2 The (Transvaal) Arbitration Ordinance of 1904 provided:
19(1) Subject to the Rules of Court the Court or Judge may refer any question arising in any cause or matter (other than a criminal proceeding) for enquiry or report to any official or special referee or officer of the Court.
(2) The report of an official or special referee or officer of the Court may be adopted wholly or partially by the Court or a Judge and with or without such amendments as may to the Court or Judge seem meet and if so adopted may be enforced by a judgment or order to the same effect or the Court or a Judge mat remit the report for further consideration or make such other order thereon as may be just.
20. In any cause or matter (other than a criminal proceeding);
(a) If all the parties interested who are not under disability consent; or
(b) If the cause or matter requires any prolonged examination of documents or any scientific, technical or local investigation which cannot in the opinion of a Court or Judge conveniently be conducted by the Court though its ordinary officers; or
(c) If the question in dispute consists wholly or in part of matters of account;
the Court or Judge may at any time order the whole cause or matter or any question or issue of fact arising therein to be tried before an official or special referee or arbitrator agreed on by the parties or failing agreement before any official referee or officer of the Court appointed by the Court.
21.(1) In all cases of reference to an officer of the Court or to an official or special referee or arbitrator under an order of Court or Judge in any cause or matter the official or special referee or arbitrator shall be deemed to be an of the Court and shall have such authority and shall conduct the reference in such manner as may be prescribed by Rules of Court and subject thereto as the Court or a judge may direct.
(2) The report or award of any official or special referee or arbitrator or officer of the Court on any such reference shall unless set aside by the Court or a Judge be equivalent to a finding of fact by the Court.
(3) The remuneration to be paid to any official or special referee or arbitrator or officer of the Court to whom any matter is referred by order of the Court to whom any matter is referred by order of the Court or a Judge shall be determined by the Court or a Judge or by the Rules of Court.
22. The report or award of any officer of the Court or official or special referee or arbitrator may upon motion by any party after due notice to the other parties be made a judgment or order of the Court.
23. The Court or a Judge shall as to references under order of the Court or a Judge have all the powers which are by this Ordinance conferred on the Court or a Judge as to references by consent out of Court.”
3 Section 19bis also covers to some extent the same ground as the English RSC Ord 36 (See the Supreme Court Practice 1993 I 620-630).
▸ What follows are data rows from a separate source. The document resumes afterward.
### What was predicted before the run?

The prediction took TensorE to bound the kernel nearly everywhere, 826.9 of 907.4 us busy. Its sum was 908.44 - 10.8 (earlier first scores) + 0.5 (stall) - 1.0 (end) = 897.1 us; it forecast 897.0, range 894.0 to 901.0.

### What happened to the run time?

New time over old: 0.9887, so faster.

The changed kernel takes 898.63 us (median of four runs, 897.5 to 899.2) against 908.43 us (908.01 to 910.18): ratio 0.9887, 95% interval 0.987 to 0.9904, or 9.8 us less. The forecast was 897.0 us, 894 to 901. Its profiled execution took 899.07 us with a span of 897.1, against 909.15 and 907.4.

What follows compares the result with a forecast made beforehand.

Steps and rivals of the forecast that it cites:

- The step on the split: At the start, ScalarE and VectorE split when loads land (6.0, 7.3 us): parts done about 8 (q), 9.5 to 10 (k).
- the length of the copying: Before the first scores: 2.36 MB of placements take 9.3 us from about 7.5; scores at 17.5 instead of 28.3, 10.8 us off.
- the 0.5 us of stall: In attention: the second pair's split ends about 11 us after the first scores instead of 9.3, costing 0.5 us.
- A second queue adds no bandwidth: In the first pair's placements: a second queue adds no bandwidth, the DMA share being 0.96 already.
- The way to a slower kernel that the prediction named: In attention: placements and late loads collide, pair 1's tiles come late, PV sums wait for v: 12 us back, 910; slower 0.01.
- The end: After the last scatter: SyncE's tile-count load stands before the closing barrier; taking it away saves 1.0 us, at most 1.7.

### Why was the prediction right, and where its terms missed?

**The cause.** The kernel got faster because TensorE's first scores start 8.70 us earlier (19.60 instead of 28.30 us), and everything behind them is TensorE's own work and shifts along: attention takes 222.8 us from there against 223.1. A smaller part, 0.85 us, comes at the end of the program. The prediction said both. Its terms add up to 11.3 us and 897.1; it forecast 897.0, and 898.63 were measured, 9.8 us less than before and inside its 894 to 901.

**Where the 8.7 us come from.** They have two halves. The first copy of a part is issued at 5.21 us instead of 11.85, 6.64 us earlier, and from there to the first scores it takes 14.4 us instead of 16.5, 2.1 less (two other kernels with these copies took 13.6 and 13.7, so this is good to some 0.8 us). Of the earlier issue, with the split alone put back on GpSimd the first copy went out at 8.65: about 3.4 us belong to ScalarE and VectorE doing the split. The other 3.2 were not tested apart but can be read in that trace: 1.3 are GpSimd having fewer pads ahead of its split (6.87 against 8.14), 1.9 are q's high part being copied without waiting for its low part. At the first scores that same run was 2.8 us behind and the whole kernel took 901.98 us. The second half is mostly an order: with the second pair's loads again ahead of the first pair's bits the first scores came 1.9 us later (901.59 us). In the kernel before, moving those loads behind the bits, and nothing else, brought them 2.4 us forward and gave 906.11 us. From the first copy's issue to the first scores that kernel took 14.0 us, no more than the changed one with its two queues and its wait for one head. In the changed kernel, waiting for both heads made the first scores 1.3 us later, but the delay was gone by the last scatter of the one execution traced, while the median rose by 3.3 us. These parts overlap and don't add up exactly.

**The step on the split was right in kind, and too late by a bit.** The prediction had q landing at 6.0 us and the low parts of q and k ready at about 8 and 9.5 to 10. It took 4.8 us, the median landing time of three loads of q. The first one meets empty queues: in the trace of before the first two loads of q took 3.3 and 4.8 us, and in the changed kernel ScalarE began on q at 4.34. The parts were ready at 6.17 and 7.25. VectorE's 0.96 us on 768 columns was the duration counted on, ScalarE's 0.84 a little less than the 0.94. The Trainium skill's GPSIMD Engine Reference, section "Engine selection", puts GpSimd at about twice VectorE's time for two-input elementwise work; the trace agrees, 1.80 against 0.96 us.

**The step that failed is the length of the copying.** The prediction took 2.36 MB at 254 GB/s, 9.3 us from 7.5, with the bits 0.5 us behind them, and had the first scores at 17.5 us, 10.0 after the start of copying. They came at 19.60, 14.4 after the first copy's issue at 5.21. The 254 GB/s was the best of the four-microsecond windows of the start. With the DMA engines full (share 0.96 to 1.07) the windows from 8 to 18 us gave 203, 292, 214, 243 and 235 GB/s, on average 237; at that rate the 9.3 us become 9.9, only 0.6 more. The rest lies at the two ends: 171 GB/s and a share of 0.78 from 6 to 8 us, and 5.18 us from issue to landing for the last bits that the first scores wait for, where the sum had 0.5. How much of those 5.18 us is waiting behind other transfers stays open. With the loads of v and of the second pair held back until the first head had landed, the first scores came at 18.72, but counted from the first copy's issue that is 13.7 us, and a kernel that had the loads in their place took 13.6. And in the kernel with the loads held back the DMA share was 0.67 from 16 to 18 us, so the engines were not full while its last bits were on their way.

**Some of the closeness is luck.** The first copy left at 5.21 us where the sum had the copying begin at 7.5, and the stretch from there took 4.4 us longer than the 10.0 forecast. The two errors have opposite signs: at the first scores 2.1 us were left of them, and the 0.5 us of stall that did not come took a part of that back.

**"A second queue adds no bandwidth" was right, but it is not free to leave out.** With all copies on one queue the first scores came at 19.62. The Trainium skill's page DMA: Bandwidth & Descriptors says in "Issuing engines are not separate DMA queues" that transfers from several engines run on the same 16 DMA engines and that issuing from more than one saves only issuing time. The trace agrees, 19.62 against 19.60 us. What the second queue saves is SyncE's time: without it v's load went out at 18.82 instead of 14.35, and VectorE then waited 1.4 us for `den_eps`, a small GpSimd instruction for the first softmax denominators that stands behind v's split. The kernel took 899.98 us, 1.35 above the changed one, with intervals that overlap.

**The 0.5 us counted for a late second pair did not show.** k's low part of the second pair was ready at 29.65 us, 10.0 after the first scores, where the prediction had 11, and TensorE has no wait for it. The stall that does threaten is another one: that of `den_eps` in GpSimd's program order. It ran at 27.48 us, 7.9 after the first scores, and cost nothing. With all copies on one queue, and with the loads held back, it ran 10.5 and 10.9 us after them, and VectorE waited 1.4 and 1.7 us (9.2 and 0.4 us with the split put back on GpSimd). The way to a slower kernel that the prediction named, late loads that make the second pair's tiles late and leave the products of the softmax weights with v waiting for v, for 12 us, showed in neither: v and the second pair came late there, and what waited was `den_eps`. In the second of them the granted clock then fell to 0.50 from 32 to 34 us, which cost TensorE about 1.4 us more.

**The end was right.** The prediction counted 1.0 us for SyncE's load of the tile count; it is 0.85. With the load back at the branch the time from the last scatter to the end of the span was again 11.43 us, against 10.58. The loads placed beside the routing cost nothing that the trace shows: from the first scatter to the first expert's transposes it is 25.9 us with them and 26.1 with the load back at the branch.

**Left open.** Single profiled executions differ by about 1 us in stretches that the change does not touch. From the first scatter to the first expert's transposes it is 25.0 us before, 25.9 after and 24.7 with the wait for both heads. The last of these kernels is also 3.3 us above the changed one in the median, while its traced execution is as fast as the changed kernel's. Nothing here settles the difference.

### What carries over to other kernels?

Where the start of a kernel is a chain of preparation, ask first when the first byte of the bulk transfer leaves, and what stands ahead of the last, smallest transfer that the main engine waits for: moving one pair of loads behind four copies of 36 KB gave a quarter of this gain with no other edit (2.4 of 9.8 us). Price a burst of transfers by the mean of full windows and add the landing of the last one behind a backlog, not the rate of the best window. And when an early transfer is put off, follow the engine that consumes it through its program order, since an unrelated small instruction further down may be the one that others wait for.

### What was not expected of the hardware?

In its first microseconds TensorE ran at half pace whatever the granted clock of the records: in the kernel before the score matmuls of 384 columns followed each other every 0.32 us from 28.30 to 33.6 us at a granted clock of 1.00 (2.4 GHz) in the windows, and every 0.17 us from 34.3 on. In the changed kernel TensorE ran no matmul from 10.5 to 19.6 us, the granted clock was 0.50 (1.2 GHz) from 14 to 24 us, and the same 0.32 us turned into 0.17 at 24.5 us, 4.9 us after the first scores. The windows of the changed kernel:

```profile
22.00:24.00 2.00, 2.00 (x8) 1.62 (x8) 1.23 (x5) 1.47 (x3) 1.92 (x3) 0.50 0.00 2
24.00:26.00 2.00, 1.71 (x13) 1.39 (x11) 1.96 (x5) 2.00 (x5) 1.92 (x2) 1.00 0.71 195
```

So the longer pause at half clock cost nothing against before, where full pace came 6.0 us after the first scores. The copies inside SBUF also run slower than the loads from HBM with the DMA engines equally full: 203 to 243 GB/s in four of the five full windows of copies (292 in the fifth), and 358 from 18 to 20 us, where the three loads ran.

The English rule is, however, wider in scope. Whilst under s19bis(1) the court may refer a matter for enquiry and report to a referee with the consent of the parties, the English rule confers the right upon the plaintiff on his own initiative to commence proceedings in the Chancery and Queen’s Bench Divisions as ‘official referees’ business’ without the need for an order of the court. In addition, the court in the Chancery and Queen’s Bench Divisions has the power to transfer proceedings to be dealt with as ‘official referees’ business either on the application of the party or on its own motion. In England a matter may be referred to an official referee for enquiry and report or the whole matter may be transferred to him. In the latter case, the court of the Official Referee has the same jurisdiction, powers and duties as a judge (RSC Ord 36 r4 (Erasmus, Superior Court Practice, at A1-38C).